Force aux Peuples a pris connaissance de la note ministérielle émanant du Ministère de l’Intérieur, interdisant aux préfets et sous-préfets de recevoir toute motion ou courrier de protestation relatif à une décision du Conseil Constitutionnel.
Nous condamnons avec la plus grande fermeté cette directive que nous considérons comme une dérive autoritaire et une atteinte grave aux principes républicains.
—1. Une décision illégale et sans fondement constitutionnel
Le Ministre invoque l’article 138 de la Constitution qui stipule que « les décisions du Conseil Constitutionnel ne sont susceptibles d’aucun recours et s’imposent à toute autorité publique ».
Cette disposition signifie uniquement que les décisions du Conseil constitutionnel sont définitives sur le plan juridique.
En revanche, elle ne supprime nullement le droit des citoyens d’exprimer un désaccord, d’adresser une pétition ou de protester pacifiquement.
Cette note ministérielle constitue donc un excès de pouvoir, car aucune disposition légale ne permet d’interdire la réception d’un courrier citoyen pacifique.
—2. Une violation flagrante des droits fondamentaux
Article 19 de la Constitution ivoirienne : garantit la liberté de pensée, d’opinion, de conscience et d’expression.
Article 20 de la Constitution : garantit les libertés d’association, de réunion et de manifestation pacifiques.
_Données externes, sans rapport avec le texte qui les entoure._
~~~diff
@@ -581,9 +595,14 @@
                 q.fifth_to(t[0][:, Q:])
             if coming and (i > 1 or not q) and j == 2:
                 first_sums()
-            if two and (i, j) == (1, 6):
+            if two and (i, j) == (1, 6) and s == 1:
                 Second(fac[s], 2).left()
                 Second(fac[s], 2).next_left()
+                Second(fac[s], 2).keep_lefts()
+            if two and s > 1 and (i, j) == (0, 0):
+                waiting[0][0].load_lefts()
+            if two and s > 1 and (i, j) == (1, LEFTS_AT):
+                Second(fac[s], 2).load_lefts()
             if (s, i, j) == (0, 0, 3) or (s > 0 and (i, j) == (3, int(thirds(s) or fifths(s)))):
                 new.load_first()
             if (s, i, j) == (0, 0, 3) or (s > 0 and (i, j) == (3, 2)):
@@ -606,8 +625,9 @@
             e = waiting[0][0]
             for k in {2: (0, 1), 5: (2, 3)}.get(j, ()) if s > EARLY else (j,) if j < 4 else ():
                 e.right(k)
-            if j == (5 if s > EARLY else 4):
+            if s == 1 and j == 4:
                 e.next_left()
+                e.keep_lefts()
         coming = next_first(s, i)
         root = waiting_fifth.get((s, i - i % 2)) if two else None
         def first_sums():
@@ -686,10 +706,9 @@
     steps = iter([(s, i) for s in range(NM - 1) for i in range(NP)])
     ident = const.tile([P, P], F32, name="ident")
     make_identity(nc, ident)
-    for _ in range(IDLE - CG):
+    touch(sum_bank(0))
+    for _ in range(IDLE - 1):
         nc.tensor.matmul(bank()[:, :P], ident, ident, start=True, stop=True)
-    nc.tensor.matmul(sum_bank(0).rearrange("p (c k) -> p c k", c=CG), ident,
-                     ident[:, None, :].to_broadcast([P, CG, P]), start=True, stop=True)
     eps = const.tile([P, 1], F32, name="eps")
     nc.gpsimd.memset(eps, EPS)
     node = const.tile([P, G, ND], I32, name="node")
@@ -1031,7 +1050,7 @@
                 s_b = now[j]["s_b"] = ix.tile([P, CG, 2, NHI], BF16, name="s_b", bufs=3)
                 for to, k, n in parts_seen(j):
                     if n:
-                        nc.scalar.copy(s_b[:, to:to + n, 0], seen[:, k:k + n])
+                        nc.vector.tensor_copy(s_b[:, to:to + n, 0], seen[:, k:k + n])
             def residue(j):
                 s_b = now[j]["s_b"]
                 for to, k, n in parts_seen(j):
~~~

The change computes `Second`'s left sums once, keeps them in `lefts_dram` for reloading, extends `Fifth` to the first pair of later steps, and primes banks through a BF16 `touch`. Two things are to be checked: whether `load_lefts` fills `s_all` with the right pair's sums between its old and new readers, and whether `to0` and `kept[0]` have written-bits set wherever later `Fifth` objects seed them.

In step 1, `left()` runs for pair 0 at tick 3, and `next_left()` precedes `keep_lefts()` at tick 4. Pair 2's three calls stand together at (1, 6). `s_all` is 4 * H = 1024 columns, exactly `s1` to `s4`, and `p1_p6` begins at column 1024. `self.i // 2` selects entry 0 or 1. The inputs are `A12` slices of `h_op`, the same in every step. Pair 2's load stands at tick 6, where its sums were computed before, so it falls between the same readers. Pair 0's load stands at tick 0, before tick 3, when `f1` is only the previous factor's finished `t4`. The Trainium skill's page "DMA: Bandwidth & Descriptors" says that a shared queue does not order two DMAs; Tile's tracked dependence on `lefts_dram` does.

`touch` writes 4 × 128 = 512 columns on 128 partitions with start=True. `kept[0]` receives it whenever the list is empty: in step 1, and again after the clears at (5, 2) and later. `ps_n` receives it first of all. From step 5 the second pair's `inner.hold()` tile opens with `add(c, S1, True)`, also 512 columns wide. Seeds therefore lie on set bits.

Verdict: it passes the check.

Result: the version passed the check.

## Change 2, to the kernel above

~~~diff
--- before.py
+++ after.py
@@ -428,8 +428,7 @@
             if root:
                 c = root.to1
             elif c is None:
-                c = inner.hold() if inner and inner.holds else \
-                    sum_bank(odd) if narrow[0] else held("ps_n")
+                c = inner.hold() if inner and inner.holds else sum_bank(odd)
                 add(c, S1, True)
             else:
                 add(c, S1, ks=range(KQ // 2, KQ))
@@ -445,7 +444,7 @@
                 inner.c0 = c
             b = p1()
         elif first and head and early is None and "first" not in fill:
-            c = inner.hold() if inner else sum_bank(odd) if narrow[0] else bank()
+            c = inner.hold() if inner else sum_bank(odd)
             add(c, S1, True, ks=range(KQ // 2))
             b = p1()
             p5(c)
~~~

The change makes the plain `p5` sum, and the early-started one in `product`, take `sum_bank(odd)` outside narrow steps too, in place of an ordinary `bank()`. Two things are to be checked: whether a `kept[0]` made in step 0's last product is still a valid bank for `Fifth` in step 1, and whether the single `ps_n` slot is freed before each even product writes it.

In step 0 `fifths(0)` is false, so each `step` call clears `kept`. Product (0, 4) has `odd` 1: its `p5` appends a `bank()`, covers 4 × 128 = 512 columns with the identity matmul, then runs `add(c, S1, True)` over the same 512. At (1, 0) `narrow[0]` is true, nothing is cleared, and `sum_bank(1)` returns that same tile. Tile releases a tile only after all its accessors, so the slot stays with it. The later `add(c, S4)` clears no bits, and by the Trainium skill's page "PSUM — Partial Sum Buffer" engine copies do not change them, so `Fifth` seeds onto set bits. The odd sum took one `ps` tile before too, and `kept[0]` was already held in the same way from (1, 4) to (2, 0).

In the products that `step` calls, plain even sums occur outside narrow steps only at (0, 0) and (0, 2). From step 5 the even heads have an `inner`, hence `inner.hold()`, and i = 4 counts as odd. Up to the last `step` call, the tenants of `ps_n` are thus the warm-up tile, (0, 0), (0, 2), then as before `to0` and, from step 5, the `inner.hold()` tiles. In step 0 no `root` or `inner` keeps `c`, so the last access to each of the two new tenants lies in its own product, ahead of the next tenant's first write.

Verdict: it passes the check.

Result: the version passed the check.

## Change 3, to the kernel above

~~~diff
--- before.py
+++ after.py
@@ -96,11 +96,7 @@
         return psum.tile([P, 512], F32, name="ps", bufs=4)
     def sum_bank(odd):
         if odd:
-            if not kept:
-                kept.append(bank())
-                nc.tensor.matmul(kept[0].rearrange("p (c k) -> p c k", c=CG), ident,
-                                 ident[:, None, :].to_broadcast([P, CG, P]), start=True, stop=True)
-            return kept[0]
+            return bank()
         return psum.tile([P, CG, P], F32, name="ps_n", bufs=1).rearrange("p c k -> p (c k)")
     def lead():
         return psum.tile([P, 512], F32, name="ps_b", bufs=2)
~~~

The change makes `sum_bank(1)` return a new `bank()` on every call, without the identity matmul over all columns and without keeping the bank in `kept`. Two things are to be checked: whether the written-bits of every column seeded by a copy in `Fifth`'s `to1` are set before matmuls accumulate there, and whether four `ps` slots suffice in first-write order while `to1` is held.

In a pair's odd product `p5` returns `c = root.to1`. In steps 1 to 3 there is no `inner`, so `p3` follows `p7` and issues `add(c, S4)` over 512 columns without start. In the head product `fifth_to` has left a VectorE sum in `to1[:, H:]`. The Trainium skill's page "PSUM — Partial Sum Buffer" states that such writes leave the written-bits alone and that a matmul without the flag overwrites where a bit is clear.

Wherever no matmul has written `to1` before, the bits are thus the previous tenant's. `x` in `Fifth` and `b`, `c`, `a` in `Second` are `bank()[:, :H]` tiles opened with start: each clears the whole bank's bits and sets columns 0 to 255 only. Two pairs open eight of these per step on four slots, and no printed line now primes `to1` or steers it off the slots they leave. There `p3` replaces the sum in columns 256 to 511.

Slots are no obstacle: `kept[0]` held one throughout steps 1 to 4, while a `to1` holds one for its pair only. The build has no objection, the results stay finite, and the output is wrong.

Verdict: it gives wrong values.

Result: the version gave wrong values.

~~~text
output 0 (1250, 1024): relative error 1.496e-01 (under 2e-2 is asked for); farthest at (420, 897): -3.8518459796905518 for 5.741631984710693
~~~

Article 13 de la Charte africaine des droits de l’homme et des peuples, qui fait partie du bloc de constitutionnalité ivoirien : reconnaît à chaque citoyen le droit de participer librement à la direction des affaires publiques de son pays, directement ou par des représentants librement choisis.
Ainsi, l’interdiction faite aux préfets et sous-préfets de recevoir des courriers citoyens viole directement ces droits fondamentaux.
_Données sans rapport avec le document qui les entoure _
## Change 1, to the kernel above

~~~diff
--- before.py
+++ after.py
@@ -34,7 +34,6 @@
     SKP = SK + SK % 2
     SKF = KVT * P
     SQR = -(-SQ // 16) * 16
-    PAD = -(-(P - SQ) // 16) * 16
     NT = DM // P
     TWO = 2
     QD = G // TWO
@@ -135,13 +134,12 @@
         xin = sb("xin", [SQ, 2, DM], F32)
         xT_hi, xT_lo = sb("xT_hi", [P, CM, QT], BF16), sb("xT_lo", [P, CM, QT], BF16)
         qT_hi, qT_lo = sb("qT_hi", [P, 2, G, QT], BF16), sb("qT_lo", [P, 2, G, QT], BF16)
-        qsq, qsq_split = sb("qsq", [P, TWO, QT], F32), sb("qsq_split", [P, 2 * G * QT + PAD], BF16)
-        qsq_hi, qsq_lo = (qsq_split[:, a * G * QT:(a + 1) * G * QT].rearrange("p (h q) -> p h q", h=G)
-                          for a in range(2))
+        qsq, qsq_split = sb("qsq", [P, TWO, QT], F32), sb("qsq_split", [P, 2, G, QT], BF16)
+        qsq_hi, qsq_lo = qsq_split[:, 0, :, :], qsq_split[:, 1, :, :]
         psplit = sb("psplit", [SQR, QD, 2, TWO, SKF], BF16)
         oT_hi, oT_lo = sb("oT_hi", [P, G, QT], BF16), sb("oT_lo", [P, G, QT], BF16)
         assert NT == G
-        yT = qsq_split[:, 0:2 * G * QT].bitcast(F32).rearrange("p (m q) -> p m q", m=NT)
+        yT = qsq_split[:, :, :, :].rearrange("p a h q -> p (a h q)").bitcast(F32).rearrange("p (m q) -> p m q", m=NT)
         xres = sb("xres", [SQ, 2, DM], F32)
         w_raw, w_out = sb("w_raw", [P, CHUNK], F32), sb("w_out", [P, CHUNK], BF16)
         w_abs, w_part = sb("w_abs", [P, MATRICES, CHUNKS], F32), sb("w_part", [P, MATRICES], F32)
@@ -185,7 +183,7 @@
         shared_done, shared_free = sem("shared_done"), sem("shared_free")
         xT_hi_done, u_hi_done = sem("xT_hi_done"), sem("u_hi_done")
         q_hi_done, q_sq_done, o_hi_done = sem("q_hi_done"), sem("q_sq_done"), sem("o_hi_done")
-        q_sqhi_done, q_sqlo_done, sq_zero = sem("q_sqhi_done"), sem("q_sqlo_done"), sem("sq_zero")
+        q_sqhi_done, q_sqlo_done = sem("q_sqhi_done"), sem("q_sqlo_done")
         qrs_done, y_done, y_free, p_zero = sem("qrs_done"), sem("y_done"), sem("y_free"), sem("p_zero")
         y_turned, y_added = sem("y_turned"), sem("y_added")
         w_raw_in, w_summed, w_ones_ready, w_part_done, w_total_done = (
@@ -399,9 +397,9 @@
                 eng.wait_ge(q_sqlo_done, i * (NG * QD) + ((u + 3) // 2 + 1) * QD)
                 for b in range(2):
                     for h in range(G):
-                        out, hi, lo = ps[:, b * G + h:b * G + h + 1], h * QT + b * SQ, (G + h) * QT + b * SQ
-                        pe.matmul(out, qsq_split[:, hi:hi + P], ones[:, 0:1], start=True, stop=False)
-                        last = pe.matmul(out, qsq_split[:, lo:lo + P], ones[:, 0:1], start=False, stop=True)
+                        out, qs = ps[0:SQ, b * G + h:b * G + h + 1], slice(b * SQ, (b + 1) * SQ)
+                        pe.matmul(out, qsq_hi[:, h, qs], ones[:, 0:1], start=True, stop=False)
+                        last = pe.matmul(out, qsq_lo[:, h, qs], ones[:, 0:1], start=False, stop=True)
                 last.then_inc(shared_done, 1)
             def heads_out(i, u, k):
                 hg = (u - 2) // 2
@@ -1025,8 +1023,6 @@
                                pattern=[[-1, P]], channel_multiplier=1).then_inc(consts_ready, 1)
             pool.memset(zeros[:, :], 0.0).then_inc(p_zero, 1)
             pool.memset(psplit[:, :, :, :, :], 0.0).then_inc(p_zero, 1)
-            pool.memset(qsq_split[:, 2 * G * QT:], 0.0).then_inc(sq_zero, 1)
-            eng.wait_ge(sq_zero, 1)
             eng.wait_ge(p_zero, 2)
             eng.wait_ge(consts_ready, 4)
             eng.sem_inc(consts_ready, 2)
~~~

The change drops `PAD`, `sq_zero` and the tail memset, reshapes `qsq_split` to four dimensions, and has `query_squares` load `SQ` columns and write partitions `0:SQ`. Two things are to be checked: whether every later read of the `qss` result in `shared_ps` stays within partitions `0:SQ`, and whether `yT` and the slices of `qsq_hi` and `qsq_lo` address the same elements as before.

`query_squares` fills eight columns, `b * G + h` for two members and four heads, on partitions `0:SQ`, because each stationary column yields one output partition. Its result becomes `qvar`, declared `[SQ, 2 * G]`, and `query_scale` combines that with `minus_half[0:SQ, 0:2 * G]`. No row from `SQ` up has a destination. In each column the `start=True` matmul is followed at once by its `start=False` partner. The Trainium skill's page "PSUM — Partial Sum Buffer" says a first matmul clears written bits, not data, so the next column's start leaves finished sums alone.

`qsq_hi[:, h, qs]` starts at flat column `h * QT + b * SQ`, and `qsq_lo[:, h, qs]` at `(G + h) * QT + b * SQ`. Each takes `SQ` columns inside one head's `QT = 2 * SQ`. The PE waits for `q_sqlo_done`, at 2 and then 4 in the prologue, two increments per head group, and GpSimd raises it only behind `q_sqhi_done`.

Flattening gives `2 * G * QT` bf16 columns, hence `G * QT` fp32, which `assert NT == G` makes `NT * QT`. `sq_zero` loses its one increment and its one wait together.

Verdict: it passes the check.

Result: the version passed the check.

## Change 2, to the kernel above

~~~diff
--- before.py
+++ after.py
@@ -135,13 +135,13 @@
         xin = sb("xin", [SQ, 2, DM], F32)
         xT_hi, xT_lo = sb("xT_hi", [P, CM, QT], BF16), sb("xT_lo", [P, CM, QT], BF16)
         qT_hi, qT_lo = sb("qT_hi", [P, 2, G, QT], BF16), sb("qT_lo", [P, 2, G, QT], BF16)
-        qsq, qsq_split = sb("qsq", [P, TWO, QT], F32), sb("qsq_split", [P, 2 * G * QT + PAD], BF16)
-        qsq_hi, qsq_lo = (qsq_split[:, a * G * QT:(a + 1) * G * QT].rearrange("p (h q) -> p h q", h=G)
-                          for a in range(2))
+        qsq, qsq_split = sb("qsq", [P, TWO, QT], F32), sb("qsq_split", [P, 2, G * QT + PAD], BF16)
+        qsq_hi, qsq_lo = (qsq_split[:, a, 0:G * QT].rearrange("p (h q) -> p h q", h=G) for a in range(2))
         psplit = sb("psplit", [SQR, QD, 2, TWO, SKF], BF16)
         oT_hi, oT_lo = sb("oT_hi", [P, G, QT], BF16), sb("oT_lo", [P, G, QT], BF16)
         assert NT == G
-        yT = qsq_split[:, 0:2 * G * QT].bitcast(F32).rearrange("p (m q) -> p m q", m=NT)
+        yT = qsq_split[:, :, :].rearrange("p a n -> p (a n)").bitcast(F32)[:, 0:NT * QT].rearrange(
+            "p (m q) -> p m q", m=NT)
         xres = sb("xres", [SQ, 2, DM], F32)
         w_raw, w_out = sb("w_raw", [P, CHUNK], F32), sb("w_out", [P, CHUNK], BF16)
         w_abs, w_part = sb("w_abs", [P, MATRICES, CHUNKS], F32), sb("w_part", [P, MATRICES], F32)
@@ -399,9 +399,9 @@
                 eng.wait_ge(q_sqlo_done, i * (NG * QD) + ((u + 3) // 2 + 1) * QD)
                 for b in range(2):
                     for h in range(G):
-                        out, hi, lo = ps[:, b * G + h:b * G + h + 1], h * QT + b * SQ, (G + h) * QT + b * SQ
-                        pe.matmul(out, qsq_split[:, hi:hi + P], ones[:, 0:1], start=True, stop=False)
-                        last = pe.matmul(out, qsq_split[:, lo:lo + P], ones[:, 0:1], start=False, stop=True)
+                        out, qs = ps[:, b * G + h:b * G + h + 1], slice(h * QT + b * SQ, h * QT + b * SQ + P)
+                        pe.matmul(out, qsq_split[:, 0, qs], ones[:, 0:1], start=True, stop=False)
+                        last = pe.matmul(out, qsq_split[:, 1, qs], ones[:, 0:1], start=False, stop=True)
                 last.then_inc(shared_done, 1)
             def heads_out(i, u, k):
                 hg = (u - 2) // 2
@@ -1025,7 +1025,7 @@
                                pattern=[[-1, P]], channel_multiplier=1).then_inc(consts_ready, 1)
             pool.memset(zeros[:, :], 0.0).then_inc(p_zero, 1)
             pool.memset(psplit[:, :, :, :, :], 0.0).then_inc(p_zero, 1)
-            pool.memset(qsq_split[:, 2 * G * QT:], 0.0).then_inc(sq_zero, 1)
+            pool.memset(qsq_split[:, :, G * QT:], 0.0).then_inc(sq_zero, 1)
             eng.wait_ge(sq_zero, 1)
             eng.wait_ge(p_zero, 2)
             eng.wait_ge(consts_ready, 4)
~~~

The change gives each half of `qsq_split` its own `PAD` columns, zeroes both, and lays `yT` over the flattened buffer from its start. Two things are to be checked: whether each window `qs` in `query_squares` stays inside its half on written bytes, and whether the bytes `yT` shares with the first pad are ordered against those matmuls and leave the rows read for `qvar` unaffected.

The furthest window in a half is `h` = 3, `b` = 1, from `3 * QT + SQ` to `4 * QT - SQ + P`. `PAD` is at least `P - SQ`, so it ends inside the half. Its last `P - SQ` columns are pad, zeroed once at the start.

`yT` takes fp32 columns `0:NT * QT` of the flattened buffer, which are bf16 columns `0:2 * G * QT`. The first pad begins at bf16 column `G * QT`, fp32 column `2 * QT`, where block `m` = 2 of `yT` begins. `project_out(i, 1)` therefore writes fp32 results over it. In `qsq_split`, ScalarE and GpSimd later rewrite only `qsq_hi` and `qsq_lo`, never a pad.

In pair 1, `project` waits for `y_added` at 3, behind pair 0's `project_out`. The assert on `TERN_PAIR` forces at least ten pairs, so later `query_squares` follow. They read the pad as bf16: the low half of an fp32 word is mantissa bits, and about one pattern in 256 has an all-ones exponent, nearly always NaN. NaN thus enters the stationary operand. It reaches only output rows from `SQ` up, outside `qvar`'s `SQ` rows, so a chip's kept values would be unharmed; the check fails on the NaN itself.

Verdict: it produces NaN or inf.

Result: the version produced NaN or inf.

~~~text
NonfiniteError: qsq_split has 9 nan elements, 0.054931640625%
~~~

—3. Une dérive autoritaire et un déni de démocratie
Cette interdiction révèle une volonté manifeste de museler la contestation pacifique face aux rejets arbitraires de candidatures et au déni de démocratie qui s’installe dans notre pays.
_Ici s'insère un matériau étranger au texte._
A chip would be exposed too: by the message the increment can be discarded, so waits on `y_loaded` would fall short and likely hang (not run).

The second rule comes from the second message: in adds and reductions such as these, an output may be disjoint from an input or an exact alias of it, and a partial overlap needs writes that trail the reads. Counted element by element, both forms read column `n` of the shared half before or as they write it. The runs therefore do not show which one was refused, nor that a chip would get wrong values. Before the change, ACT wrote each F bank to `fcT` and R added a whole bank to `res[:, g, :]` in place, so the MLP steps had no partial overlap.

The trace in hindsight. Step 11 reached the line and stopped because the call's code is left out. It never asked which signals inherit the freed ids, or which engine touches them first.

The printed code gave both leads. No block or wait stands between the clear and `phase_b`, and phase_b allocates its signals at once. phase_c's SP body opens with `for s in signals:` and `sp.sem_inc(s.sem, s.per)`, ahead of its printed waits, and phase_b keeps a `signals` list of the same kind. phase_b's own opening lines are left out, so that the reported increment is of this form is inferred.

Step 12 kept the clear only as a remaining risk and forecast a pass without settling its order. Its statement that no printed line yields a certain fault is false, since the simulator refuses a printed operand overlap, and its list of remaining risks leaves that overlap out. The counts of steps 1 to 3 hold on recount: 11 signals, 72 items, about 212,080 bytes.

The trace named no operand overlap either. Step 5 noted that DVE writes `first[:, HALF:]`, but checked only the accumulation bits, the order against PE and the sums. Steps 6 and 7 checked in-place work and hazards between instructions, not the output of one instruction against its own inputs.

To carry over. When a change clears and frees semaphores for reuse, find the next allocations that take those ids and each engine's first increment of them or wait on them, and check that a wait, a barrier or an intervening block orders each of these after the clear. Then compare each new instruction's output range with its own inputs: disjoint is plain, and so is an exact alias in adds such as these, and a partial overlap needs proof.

En République, les institutions doivent être respectées, mais elles ne sont pas infaillibles : elles peuvent se tromper et doivent pouvoir être interpellées par les citoyens.
Empêcher la libre expression politique et citoyenne, c’est affaiblir la République et la transformer en un pouvoir personnalisé et autoritaire.
—4. La position de Force aux Peuples
Force aux Peuples :
Dénonce cette note ministérielle comme illégale, arbitraire et anti-républicaine ;
Exige son retrait immédiat ;
Appelle les préfets et sous-préfets à rester fidèles à leur mission républicaine : être à l’écoute du peuple, et non les instruments de sa censure ;
Invite les citoyens, partis politiques et organisations de la société civile à continuer d’user de leurs droits pacifiques d’expression et de protestation.
—Conclusion
La République n’est pas le règne du silence imposé mais celui du débat contradictoire.
Force aux Peuples rappelle que l’histoire n’efface pas les voix réduites au silence, elle les amplifie.
Nous resterons debout, résistants et déterminés, pour défendre la dignité, la justice, la démocratie et la souveraineté de notre pays.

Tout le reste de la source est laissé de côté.